→ **To do**:
Whenever a line in the entries below contains the string "None", copy that line.

→ **Listed records**:
+ + + +

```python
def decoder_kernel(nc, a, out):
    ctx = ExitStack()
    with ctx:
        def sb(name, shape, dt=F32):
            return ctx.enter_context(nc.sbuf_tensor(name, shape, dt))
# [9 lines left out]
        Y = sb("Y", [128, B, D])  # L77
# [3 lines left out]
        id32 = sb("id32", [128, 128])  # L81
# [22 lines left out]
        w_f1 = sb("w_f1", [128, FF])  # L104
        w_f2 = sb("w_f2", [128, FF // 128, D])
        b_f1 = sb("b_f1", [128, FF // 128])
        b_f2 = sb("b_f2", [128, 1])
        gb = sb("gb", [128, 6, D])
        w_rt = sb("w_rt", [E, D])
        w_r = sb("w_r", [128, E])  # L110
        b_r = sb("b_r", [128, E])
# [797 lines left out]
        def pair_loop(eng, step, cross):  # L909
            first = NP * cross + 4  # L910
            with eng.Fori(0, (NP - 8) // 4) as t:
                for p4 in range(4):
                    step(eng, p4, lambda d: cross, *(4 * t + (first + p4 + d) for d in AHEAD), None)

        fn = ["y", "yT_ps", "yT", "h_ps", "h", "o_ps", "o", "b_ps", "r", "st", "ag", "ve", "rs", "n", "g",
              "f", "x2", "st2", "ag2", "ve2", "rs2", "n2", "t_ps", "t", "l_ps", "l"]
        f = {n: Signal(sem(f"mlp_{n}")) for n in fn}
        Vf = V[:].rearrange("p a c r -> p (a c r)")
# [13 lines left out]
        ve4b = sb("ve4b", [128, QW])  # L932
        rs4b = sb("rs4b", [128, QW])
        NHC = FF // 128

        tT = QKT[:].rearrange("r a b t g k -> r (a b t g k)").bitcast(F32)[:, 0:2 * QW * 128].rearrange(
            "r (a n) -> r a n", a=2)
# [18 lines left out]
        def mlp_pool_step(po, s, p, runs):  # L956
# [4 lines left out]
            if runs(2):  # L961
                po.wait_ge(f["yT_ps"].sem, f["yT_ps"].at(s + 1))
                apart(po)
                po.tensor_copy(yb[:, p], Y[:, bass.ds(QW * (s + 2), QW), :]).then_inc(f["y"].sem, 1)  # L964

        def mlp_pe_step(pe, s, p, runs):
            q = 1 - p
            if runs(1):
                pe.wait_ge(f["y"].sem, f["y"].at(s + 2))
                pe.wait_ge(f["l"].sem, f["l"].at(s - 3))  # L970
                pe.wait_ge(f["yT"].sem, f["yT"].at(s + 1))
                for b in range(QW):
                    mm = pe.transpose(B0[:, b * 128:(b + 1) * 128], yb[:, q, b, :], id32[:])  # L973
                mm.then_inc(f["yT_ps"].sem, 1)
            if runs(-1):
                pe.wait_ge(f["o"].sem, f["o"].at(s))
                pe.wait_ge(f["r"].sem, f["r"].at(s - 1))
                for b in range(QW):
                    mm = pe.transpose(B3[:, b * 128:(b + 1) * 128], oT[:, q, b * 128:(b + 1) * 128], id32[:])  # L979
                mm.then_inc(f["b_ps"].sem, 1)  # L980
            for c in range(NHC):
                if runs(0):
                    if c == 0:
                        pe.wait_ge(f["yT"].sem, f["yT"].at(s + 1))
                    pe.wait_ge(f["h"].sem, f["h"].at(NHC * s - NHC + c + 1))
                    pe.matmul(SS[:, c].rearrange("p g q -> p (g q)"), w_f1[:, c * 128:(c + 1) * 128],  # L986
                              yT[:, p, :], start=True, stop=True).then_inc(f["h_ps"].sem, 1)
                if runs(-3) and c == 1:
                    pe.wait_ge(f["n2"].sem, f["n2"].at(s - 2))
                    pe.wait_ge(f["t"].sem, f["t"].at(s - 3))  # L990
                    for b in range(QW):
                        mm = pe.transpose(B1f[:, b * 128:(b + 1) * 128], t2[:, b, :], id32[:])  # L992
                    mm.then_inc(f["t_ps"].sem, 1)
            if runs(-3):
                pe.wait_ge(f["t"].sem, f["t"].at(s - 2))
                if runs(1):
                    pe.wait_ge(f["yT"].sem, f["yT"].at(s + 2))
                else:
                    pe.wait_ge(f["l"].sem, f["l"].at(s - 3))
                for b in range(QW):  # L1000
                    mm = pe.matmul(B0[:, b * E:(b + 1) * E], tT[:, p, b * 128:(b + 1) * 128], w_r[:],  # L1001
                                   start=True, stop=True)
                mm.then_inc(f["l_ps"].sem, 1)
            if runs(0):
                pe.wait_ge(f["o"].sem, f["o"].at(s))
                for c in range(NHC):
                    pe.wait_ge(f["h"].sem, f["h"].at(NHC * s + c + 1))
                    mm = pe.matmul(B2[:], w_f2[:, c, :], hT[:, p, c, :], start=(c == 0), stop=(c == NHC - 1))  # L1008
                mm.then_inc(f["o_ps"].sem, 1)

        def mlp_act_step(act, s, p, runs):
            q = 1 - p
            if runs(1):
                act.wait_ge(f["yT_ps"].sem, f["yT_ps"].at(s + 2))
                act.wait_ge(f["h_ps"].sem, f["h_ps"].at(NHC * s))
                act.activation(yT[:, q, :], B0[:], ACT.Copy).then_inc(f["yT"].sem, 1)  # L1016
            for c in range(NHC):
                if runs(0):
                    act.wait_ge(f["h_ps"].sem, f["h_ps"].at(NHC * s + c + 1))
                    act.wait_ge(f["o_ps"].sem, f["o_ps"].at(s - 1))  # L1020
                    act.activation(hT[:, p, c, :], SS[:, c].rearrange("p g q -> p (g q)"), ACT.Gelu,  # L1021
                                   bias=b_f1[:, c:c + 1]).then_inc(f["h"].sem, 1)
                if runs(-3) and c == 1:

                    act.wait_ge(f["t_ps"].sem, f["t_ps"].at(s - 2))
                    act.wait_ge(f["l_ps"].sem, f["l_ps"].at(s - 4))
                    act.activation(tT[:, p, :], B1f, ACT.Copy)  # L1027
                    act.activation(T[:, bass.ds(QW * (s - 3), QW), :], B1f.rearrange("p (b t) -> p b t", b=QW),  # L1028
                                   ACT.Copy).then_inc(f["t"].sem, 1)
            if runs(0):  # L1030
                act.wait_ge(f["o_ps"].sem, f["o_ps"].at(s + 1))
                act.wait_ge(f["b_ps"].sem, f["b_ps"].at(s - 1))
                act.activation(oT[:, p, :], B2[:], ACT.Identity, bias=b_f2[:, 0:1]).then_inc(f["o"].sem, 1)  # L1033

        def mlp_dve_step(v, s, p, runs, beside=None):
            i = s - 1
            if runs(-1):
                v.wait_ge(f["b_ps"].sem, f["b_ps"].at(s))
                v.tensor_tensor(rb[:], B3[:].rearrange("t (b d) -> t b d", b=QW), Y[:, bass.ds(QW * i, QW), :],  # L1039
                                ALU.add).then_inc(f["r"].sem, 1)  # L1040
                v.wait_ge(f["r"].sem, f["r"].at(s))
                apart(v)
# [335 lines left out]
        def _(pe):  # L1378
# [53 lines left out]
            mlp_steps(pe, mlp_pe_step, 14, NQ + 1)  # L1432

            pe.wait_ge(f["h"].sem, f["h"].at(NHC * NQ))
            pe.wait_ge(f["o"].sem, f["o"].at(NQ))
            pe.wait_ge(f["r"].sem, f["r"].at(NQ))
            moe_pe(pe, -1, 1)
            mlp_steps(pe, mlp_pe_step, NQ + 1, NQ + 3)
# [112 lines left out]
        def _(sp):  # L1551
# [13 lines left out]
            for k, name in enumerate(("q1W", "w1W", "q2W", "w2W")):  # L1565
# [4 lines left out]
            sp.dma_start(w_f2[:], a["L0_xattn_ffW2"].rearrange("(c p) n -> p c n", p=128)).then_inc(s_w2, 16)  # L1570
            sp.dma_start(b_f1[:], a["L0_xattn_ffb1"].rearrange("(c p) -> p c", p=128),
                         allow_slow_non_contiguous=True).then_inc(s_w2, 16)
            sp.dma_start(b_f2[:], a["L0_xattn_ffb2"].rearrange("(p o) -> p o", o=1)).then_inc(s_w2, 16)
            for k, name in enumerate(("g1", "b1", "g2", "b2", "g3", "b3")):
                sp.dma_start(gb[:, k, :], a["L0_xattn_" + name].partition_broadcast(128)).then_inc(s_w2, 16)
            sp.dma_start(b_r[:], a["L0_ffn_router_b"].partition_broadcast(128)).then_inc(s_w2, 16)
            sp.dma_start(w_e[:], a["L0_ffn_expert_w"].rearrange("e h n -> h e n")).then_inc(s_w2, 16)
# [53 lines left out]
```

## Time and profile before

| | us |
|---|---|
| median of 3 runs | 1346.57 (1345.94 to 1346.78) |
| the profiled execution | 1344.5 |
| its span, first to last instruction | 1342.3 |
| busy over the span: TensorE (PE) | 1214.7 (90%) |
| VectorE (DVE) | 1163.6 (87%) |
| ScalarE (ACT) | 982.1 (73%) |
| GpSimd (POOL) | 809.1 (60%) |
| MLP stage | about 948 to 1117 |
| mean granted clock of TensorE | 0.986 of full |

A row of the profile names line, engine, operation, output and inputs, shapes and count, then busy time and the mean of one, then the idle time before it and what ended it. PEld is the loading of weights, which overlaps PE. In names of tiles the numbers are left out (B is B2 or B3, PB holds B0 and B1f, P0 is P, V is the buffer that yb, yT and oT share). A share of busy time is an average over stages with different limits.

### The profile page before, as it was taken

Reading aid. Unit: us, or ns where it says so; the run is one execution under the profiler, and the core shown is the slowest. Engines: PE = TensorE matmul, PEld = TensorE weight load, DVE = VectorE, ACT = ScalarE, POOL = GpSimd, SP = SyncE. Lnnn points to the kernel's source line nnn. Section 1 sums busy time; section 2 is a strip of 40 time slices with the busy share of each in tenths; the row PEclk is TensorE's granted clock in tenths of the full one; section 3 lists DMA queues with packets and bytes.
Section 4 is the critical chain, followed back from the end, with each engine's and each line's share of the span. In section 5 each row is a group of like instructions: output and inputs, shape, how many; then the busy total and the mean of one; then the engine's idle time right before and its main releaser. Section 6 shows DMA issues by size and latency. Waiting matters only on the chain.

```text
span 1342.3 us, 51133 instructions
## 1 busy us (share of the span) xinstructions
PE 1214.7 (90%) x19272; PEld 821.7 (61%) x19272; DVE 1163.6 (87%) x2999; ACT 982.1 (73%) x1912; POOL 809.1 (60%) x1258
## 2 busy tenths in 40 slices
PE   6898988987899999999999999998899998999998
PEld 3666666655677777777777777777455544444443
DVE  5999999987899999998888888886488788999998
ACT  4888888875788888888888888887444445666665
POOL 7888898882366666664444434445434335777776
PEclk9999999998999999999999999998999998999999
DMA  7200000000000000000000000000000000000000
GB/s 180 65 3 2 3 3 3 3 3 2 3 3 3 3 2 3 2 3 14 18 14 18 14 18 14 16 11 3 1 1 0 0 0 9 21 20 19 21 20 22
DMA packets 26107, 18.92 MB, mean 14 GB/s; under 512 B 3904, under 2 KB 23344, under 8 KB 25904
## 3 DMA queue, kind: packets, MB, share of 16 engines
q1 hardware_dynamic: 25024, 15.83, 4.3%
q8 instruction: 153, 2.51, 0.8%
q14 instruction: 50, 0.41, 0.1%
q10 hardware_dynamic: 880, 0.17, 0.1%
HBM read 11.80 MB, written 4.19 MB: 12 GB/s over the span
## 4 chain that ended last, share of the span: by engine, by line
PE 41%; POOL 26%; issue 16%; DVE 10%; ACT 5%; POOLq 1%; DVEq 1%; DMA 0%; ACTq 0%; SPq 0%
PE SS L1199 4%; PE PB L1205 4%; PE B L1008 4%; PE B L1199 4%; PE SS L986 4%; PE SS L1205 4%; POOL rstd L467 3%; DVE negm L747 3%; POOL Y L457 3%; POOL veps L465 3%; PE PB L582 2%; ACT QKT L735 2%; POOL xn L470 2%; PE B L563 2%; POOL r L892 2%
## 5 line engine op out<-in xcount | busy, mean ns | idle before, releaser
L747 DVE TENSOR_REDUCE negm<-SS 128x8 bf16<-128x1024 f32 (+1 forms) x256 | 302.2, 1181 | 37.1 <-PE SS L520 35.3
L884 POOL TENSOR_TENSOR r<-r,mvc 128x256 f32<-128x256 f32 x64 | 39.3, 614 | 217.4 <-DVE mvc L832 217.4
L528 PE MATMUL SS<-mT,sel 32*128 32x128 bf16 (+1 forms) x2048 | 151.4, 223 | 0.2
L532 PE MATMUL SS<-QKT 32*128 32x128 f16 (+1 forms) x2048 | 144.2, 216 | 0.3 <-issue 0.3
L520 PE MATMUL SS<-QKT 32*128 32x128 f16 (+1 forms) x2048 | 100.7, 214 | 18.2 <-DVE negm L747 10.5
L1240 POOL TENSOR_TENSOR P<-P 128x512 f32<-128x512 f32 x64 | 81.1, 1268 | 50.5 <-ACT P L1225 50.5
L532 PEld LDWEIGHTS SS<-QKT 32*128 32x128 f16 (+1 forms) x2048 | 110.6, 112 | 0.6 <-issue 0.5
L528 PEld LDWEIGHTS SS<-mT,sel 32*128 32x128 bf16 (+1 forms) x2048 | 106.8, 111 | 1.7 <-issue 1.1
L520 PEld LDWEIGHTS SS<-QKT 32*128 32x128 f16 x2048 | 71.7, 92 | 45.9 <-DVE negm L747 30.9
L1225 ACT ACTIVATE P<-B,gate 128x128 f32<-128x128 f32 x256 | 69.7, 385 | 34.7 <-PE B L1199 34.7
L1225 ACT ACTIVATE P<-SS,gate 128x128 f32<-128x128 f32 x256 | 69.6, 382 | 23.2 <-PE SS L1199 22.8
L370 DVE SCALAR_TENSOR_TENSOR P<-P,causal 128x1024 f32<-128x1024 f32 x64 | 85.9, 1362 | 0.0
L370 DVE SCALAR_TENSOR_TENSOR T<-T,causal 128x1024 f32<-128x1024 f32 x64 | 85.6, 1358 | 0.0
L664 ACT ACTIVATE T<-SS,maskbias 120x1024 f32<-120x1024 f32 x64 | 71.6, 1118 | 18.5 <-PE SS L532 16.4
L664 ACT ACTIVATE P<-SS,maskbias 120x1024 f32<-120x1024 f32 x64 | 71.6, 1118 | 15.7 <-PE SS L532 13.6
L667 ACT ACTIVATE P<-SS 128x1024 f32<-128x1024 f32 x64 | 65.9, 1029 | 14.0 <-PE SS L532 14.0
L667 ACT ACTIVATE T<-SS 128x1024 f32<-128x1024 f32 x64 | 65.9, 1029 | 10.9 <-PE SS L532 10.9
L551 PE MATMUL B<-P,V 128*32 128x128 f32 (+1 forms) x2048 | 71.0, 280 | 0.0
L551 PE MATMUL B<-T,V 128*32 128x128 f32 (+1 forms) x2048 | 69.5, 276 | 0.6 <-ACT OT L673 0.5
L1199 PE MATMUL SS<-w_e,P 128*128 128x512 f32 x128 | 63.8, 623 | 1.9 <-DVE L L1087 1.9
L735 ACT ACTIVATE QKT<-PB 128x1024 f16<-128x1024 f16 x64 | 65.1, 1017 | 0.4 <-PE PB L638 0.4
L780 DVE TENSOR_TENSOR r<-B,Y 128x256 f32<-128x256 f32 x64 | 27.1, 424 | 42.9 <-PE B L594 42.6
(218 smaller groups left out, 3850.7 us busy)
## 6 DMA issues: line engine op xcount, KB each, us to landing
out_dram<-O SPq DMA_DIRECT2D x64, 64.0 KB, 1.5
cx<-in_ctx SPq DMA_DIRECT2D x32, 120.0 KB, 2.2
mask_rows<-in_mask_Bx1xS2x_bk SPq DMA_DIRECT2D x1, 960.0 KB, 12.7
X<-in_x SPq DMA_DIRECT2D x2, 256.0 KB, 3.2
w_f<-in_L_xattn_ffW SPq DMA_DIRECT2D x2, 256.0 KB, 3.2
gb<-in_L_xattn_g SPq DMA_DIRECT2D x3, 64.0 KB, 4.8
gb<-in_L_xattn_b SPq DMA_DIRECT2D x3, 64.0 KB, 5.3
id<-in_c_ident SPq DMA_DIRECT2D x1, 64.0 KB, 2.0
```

+ + + +

→ **Answer to this problem**:
                    step(eng, p4, lambda d: cross, *(4 * t + (first + p4 + d) for d in AHEAD), None)
        def mlp_dve_step(v, s, p, runs, beside=None):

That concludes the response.